Data records:
══════════════════════════════

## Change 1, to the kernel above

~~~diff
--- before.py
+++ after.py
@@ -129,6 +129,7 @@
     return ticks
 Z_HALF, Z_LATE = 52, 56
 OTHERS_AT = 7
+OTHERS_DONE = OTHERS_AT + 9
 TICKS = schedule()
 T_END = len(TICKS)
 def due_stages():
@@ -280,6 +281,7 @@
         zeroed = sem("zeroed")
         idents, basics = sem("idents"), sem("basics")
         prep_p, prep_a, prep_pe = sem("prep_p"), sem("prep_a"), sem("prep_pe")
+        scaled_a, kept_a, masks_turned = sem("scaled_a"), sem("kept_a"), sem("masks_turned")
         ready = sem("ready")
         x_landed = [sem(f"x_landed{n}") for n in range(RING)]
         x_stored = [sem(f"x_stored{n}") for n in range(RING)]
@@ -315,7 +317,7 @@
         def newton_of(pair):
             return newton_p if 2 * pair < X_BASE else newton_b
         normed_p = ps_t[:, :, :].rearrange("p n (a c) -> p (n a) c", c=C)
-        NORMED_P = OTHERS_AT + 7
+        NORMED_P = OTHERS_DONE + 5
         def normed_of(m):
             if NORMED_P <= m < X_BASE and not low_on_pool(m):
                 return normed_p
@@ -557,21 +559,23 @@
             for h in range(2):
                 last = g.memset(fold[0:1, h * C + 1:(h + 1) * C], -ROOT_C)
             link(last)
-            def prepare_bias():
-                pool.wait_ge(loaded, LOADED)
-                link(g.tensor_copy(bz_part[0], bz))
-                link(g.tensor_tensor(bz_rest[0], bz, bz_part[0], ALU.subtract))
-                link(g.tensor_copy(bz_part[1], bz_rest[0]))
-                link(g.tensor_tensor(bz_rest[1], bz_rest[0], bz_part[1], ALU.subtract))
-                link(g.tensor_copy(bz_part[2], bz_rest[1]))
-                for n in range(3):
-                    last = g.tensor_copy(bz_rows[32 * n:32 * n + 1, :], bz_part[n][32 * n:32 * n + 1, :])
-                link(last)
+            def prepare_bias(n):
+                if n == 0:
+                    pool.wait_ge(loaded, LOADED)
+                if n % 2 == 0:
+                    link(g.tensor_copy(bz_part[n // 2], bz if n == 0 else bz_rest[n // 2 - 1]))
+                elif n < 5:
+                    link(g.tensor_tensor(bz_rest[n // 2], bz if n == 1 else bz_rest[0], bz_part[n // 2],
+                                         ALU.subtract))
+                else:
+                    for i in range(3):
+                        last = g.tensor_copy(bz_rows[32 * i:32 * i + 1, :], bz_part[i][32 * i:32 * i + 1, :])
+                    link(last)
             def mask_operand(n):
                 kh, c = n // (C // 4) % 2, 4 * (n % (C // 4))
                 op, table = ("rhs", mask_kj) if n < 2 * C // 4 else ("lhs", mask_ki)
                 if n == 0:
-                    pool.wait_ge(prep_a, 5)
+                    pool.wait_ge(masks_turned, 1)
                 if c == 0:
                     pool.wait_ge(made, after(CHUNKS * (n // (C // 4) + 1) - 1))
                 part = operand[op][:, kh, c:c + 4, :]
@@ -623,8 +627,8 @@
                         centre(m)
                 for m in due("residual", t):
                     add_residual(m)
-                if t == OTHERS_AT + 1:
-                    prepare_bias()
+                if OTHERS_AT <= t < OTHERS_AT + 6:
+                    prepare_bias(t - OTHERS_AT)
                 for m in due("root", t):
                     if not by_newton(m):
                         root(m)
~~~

══════════════════════════════

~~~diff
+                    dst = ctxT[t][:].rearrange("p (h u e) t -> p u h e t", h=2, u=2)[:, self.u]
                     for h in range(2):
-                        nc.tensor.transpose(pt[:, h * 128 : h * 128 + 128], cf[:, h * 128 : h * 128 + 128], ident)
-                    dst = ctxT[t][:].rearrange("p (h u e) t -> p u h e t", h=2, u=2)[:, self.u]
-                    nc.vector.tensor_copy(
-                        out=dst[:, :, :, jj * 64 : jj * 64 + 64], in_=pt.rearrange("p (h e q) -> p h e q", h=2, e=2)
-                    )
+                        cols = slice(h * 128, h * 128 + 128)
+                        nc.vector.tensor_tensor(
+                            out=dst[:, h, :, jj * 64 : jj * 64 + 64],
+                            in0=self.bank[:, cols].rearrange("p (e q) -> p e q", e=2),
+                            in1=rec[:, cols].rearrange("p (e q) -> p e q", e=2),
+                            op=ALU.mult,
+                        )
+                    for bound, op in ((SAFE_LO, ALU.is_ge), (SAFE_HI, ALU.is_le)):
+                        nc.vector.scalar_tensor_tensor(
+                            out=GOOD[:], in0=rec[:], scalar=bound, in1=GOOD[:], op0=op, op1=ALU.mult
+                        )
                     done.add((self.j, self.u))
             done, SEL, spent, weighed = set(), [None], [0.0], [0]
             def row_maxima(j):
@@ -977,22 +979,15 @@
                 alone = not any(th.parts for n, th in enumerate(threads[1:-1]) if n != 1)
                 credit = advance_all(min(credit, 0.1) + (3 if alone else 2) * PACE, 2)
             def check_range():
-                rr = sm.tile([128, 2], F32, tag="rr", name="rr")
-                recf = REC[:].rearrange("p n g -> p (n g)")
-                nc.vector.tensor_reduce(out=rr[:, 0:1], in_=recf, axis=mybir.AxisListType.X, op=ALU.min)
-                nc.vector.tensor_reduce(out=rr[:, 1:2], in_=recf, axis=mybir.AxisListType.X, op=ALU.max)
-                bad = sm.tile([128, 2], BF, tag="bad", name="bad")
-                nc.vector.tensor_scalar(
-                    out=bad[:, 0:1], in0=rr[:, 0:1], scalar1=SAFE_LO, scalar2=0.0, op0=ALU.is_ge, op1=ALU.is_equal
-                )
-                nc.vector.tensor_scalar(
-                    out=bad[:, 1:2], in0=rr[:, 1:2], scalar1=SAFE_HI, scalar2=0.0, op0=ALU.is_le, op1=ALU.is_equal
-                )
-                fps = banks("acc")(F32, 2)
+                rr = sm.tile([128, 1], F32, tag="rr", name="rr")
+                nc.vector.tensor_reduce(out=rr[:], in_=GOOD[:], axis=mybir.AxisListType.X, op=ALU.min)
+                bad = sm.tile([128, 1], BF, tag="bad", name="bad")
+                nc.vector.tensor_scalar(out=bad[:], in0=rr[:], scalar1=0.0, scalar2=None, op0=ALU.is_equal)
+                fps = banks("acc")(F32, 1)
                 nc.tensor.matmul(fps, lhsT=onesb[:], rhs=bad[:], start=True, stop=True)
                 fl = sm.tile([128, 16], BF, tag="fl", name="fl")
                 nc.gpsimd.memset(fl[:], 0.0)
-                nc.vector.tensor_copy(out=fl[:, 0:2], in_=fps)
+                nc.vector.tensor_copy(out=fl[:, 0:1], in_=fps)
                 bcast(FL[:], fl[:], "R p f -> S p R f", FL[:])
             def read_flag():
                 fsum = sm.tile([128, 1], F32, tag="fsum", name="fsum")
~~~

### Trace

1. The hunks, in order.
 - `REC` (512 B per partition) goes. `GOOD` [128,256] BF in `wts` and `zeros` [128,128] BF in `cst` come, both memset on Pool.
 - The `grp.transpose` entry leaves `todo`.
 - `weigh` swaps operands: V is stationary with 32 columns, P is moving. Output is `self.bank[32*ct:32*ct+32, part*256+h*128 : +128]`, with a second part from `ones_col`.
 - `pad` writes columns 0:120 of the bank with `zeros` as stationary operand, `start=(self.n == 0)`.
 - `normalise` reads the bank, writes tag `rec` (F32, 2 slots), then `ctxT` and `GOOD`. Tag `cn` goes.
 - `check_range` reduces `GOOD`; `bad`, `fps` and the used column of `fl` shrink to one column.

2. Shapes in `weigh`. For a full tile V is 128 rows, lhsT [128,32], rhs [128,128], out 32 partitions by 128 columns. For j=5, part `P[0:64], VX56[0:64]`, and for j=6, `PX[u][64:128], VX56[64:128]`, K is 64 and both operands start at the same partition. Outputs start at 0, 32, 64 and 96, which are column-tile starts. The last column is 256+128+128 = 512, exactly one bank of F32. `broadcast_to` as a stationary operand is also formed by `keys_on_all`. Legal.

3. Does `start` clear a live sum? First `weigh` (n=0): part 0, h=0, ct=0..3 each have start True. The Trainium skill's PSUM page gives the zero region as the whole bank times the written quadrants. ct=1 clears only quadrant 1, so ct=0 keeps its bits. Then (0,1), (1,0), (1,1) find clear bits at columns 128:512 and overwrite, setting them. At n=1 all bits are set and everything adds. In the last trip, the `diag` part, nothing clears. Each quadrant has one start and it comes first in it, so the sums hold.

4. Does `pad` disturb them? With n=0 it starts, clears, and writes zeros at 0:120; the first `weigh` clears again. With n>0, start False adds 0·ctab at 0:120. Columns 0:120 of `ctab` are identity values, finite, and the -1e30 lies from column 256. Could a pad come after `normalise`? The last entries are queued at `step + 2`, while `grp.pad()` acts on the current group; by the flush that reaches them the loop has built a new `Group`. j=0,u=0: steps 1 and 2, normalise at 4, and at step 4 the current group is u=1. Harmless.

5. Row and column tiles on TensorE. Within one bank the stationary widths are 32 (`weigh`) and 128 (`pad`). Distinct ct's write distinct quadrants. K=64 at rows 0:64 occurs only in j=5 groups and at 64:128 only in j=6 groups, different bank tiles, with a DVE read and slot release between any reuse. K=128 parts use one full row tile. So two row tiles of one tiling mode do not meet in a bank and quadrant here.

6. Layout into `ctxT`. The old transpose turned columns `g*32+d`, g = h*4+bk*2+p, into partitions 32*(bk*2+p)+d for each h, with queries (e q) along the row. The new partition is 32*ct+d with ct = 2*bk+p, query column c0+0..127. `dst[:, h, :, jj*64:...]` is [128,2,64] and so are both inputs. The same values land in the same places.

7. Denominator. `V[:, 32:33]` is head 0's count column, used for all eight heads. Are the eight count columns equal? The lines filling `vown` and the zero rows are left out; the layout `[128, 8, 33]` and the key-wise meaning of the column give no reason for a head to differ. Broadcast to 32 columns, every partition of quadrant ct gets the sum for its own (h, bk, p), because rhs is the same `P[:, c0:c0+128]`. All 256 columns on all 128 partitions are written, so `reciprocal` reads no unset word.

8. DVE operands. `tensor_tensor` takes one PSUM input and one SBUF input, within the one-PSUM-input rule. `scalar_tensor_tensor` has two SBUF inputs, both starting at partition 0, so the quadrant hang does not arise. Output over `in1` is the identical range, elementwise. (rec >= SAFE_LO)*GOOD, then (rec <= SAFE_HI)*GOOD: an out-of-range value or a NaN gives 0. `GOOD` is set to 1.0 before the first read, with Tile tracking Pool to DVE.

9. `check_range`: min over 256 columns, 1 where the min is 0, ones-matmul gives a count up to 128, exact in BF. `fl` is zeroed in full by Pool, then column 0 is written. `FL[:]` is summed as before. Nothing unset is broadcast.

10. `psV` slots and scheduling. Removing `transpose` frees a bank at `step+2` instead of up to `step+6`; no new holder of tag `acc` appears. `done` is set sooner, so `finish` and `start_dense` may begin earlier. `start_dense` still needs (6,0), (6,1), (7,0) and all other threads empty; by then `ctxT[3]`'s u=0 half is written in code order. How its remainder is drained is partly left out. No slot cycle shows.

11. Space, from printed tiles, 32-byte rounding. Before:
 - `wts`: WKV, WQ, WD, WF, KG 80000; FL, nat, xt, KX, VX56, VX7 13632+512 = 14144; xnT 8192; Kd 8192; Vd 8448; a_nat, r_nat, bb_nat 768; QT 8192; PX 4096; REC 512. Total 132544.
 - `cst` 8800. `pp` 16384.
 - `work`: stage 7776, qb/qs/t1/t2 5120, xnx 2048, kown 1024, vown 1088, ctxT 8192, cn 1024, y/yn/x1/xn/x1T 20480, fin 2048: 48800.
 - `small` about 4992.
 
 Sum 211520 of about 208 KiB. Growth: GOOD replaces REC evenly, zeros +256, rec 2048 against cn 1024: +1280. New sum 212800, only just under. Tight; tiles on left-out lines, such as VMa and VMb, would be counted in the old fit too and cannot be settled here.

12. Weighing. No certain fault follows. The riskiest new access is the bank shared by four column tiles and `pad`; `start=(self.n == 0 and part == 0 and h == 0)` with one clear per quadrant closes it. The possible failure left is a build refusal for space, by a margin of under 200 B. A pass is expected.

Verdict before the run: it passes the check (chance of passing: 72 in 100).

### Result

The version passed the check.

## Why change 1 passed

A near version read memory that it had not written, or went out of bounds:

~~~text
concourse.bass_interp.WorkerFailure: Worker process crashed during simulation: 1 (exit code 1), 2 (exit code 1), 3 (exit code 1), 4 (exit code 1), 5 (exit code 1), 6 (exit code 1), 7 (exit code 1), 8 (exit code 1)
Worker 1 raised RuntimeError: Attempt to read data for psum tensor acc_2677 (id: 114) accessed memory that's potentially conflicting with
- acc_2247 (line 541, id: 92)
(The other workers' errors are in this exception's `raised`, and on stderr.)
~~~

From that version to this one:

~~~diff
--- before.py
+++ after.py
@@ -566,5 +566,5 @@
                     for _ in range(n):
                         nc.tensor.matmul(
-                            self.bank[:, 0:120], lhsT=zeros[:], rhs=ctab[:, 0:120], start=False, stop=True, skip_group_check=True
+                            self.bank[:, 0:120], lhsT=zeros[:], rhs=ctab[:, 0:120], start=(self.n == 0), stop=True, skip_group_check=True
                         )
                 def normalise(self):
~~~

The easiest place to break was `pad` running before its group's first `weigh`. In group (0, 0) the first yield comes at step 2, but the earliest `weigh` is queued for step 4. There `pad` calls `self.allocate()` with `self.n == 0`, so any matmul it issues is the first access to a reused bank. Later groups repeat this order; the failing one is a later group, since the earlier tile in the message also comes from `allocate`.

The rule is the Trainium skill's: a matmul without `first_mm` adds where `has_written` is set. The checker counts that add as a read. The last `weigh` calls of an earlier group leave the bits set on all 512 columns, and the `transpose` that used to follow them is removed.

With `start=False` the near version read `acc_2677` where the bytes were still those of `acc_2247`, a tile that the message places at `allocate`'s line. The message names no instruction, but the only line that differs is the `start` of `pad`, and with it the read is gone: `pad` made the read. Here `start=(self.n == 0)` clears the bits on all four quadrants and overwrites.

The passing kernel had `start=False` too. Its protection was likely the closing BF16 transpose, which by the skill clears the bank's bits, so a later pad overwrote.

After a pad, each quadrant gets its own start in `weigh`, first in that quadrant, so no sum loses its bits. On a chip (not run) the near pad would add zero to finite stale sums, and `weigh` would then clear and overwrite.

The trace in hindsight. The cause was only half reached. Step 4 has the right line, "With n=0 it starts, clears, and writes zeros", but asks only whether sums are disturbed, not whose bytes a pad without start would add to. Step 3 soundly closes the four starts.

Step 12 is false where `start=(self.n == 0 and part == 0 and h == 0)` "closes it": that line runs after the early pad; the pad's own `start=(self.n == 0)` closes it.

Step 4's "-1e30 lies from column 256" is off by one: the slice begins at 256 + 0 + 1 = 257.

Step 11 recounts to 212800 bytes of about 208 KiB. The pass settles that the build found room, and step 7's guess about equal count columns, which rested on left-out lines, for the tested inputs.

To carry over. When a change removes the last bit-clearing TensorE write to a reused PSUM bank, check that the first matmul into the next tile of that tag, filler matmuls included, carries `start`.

══════════════════════════════

## Work request
All lines of the records above that contain the word "values" are to be copied out.

## Answer box
4. Does `pad` disturb them? With n=0 it starts, clears, and writes zeros at 0:120; the first `weigh` clears again. With n>0, start False adds 0·ctab at 0:120. Columns 0:120 of `ctab` are identity values, finite, and the -1e30 lies from column 256. Could a pad come after `normalise`? The last entries are queued at `step + 2`, while `grp.pad()` acts on the current group; by the flush that reaches them the loop has built a new `Group`. j=0,u=0: steps 1 and 2, normalise at 4, and at step 4 the current group is u=1. Harmless.
6. Layout into `ctxT`. The old transpose turned columns `g*32+d`, g = h*4+bk*2+p, into partitions 32*(bk*2+p)+d for each h, with queries (e q) along the row. The new partition is 32*ct+d with ct = 2*bk+p, query column c0+0..127. `dst[:, h, :, jj*64:...]` is [128,2,64] and so are both inputs. The same values land in the same places.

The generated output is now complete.